● **What the task requires**: The entries that follow include a run beginning at the line with "- p_sb slot 0: mask_max(2) waits pT_done 1." and ending at the line with "7. The relaxed"; restate that run word for word and leave the rest out.

[Extracted data entries]
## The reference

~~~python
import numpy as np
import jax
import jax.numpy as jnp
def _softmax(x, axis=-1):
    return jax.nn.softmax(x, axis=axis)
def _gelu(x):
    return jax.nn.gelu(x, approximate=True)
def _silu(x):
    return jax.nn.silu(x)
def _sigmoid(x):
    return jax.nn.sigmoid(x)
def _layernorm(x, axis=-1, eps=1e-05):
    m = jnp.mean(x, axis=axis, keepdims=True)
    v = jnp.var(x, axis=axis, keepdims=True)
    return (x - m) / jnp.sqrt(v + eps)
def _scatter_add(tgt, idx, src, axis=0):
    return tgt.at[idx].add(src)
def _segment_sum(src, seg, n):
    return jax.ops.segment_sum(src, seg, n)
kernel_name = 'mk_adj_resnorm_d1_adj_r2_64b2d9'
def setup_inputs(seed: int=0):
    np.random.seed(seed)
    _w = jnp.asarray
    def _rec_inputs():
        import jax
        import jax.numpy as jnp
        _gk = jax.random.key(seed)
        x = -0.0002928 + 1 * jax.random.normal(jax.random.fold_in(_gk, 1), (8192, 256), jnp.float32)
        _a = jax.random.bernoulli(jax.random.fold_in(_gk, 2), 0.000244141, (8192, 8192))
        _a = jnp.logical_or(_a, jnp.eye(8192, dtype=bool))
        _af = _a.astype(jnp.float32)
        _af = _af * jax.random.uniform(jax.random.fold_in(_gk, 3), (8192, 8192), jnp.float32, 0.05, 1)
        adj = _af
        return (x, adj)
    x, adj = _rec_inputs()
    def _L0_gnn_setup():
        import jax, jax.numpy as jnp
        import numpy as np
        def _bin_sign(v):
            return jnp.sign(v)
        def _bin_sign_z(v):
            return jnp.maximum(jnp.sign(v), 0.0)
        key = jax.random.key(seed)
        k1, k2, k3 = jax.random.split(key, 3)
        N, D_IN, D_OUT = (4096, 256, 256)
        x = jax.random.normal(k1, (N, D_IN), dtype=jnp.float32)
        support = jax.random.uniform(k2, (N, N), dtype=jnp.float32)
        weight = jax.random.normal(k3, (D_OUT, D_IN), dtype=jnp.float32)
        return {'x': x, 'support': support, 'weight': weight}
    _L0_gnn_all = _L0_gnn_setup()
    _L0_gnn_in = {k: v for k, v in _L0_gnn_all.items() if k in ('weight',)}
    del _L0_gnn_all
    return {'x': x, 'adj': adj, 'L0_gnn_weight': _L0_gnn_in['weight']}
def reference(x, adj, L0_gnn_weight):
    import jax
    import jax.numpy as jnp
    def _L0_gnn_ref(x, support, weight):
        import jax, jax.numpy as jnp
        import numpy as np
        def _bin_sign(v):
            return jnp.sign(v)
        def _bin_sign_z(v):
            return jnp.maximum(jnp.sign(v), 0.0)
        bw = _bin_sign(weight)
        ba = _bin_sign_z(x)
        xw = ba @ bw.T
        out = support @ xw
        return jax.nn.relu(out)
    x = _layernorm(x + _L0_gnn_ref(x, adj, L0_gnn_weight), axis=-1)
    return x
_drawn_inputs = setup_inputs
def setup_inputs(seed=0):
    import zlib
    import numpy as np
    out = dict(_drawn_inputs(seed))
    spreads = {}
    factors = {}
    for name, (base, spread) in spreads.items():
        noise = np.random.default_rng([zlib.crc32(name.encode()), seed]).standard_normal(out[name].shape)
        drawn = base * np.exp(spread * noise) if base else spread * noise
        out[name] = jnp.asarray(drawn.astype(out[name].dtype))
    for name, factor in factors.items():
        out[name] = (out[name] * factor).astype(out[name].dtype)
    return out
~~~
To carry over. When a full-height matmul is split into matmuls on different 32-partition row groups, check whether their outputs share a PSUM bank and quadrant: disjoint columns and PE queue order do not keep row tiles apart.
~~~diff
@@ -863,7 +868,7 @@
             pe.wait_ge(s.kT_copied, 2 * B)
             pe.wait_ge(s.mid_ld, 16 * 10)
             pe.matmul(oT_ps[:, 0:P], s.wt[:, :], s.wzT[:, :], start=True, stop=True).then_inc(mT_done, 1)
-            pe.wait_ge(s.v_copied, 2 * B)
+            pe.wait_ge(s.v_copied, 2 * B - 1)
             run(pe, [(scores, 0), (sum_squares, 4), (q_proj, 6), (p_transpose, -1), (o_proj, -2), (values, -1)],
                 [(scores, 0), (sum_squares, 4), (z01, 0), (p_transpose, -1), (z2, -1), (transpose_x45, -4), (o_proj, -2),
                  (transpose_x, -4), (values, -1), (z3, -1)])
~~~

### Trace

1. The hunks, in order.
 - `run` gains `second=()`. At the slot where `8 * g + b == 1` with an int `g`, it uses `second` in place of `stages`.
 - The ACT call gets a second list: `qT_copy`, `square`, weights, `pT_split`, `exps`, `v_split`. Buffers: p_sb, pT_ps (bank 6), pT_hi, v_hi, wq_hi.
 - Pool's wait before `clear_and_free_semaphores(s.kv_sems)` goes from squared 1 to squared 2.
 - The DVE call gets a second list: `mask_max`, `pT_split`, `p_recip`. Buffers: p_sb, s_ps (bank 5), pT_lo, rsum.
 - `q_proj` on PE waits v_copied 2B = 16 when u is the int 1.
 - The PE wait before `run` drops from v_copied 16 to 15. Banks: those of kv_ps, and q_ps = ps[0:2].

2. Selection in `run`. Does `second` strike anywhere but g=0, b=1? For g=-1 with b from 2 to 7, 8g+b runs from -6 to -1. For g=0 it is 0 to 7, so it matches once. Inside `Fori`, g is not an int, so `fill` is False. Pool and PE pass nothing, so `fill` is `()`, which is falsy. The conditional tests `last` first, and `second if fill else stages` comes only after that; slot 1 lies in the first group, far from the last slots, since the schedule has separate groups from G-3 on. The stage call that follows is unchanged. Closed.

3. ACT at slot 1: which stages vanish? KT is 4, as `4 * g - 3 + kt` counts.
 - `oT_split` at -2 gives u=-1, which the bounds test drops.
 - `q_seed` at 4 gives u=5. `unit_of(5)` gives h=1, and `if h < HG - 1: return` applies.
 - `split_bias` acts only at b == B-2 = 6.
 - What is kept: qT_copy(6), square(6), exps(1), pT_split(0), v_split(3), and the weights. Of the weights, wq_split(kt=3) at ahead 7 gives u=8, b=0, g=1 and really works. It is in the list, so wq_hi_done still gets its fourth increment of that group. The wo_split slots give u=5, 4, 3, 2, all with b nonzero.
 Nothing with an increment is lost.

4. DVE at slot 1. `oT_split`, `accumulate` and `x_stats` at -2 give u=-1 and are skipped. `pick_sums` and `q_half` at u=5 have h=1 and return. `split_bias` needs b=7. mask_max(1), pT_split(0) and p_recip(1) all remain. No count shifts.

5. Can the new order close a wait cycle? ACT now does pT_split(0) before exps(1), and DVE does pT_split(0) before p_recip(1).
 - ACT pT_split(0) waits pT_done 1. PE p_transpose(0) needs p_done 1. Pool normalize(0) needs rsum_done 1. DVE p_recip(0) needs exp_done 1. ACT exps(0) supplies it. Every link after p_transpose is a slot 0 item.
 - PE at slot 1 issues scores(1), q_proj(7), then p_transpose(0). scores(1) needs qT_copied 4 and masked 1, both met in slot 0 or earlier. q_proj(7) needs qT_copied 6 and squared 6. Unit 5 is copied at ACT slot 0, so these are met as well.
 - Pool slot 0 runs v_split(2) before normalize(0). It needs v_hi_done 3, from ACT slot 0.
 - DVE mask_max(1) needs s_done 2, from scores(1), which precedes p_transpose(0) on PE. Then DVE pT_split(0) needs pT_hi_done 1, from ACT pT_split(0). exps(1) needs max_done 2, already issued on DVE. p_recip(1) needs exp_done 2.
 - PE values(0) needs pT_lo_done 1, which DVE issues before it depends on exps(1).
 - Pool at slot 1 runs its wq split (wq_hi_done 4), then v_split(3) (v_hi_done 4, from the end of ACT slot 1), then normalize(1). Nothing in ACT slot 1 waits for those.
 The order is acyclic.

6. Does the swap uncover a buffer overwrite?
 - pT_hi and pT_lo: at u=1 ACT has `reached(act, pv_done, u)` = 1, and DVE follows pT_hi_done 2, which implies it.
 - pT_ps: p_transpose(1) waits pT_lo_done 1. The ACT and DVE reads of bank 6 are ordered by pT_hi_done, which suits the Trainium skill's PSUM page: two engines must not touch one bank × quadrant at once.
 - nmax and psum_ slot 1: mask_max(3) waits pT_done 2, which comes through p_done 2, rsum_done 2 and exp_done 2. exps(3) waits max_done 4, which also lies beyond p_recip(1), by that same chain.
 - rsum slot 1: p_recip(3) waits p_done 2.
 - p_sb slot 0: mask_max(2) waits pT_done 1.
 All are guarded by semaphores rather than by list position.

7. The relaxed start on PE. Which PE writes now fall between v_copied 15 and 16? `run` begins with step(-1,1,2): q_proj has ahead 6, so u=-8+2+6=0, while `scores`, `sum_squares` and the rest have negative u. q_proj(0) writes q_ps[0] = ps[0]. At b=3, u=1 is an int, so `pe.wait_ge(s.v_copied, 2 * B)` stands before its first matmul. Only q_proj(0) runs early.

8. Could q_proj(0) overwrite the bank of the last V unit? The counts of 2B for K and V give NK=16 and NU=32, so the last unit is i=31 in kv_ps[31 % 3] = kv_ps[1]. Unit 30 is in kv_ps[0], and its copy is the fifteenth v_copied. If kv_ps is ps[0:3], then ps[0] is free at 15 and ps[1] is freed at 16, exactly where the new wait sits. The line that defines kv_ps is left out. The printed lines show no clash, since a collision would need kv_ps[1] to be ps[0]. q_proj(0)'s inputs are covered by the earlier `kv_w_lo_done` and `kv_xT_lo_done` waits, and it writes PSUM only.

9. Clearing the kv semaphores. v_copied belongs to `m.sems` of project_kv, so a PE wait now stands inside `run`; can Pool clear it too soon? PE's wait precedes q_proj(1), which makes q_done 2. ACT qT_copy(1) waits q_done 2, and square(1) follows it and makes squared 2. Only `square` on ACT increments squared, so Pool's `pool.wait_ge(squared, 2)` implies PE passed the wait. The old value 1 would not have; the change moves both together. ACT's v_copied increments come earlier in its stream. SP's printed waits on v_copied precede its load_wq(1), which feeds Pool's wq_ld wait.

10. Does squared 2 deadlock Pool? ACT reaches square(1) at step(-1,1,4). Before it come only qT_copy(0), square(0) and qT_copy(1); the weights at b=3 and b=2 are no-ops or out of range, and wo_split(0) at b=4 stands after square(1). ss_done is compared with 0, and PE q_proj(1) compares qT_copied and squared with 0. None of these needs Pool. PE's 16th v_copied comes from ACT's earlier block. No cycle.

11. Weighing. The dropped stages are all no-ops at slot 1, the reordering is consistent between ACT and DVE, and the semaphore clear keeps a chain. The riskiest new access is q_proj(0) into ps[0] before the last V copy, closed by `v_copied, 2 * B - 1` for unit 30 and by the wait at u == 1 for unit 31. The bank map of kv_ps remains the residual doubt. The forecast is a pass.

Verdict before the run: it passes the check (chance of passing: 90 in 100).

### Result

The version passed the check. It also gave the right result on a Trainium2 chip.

● **Output for this exercise**:
 - p_sb slot 0: mask_max(2) waits pT_done 1.
 All are guarded by semaphores rather than by list position.

7. The relaxed start on PE. Which PE writes now fall between v_copied 15 and 16? `run` begins with step(-1,1,2): q_proj has ahead 6, so u=-8+2+6=0, while `scores`, `sum_squares` and the rest have negative u. q_proj(0) writes q_ps[0] = ps[0]. At b=3, u=1 is an int, so `pe.wait_ge(s.v_copied, 2 * B)` stands before its first matmul. Only q_proj(0) runs early.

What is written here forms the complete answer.